Every entry must be echoed exactly.

# [LISTED ENTRIES]
----------
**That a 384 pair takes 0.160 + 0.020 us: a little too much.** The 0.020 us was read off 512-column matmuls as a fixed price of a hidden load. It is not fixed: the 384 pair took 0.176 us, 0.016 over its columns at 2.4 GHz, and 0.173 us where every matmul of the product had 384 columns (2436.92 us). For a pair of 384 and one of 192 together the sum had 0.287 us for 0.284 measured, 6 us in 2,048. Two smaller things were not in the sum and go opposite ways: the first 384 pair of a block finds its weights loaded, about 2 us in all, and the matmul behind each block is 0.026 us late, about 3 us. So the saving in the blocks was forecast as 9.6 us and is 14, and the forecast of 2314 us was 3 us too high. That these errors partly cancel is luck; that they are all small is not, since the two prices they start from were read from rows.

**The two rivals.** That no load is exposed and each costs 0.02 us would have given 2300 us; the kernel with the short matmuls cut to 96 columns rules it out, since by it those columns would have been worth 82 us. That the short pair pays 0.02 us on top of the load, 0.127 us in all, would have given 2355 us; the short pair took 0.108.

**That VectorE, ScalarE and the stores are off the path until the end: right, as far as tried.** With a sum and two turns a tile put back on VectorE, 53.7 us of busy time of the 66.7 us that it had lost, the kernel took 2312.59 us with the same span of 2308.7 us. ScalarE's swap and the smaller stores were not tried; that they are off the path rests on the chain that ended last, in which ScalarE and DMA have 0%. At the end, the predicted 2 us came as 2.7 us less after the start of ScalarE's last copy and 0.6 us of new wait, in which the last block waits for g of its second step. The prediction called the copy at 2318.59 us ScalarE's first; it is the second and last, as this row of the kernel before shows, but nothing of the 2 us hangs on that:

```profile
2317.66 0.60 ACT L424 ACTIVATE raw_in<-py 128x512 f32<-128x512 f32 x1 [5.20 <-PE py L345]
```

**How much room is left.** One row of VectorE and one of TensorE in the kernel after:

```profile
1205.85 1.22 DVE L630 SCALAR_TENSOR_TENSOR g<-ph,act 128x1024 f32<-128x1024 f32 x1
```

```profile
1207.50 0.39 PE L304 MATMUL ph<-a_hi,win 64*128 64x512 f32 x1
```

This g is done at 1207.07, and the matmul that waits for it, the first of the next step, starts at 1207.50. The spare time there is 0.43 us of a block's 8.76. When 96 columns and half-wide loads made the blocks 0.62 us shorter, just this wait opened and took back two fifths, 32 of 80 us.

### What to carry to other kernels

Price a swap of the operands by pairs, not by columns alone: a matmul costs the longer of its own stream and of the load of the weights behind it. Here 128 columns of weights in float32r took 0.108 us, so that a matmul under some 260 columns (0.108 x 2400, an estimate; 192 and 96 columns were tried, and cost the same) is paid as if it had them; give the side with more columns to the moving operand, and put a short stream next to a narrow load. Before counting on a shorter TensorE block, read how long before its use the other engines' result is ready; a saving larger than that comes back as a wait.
----------
# [SOLUTION FOR THIS PROBLEM]
**That a 384 pair takes 0.160 + 0.020 us: a little too much.** The 0.020 us was read off 512-column matmuls as a fixed price of a hidden load. It is not fixed: the 384 pair took 0.176 us, 0.016 over its columns at 2.4 GHz, and 0.173 us where every matmul of the product had 384 columns (2436.92 us). For a pair of 384 and one of 192 together the sum had 0.287 us for 0.284 measured, 6 us in 2,048. Two smaller things were not in the sum and go opposite ways: the first 384 pair of a block finds its weights loaded, about 2 us in all, and the matmul behind each block is 0.026 us late, about 3 us. So the saving in the blocks was forecast as 9.6 us and is 14, and the forecast of 2314 us was 3 us too high. That these errors partly cancel is luck; that they are all small is not, since the two prices they start from were read from rows.

**The two rivals.** That no load is exposed and each costs 0.02 us would have given 2300 us; the kernel with the short matmuls cut to 96 columns rules it out, since by it those columns would have been worth 82 us. That the short pair pays 0.02 us on top of the load, 0.127 us in all, would have given 2355 us; the short pair took 0.108.

**That VectorE, ScalarE and the stores are off the path until the end: right, as far as tried.** With a sum and two turns a tile put back on VectorE, 53.7 us of busy time of the 66.7 us that it had lost, the kernel took 2312.59 us with the same span of 2308.7 us. ScalarE's swap and the smaller stores were not tried; that they are off the path rests on the chain that ended last, in which ScalarE and DMA have 0%. At the end, the predicted 2 us came as 2.7 us less after the start of ScalarE's last copy and 0.6 us of new wait, in which the last block waits for g of its second step. The prediction called the copy at 2318.59 us ScalarE's first; it is the second and last, as this row of the kernel before shows, but nothing of the 2 us hangs on that:

```profile
2317.66 0.60 ACT L424 ACTIVATE raw_in<-py 128x512 f32<-128x512 f32 x1 [5.20 <-PE py L345]
```

**How much room is left.** One row of VectorE and one of TensorE in the kernel after:

```profile
1205.85 1.22 DVE L630 SCALAR_TENSOR_TENSOR g<-ph,act 128x1024 f32<-128x1024 f32 x1
```

```profile
1207.50 0.39 PE L304 MATMUL ph<-a_hi,win 64*128 64x512 f32 x1
```

This g is done at 1207.07, and the matmul that waits for it, the first of the next step, starts at 1207.50. The spare time there is 0.43 us of a block's 8.76. When 96 columns and half-wide loads made the blocks 0.62 us shorter, just this wait opened and took back two fifths, 32 of 80 us.

### What to carry to other kernels

Price a swap of the operands by pairs, not by columns alone: a matmul costs the longer of its own stream and of the load of the weights behind it. Here 128 columns of weights in float32r took 0.108 us, so that a matmul under some 260 columns (0.108 x 2400, an estimate; 192 and 96 columns were tried, and cost the same) is paid as if it had them; give the side with more columns to the moving operand, and put a short stream next to a narrow load. Before counting on a shorter TensorE block, read how long before its use the other engines' result is ready; a saving larger than that comes back as a wait.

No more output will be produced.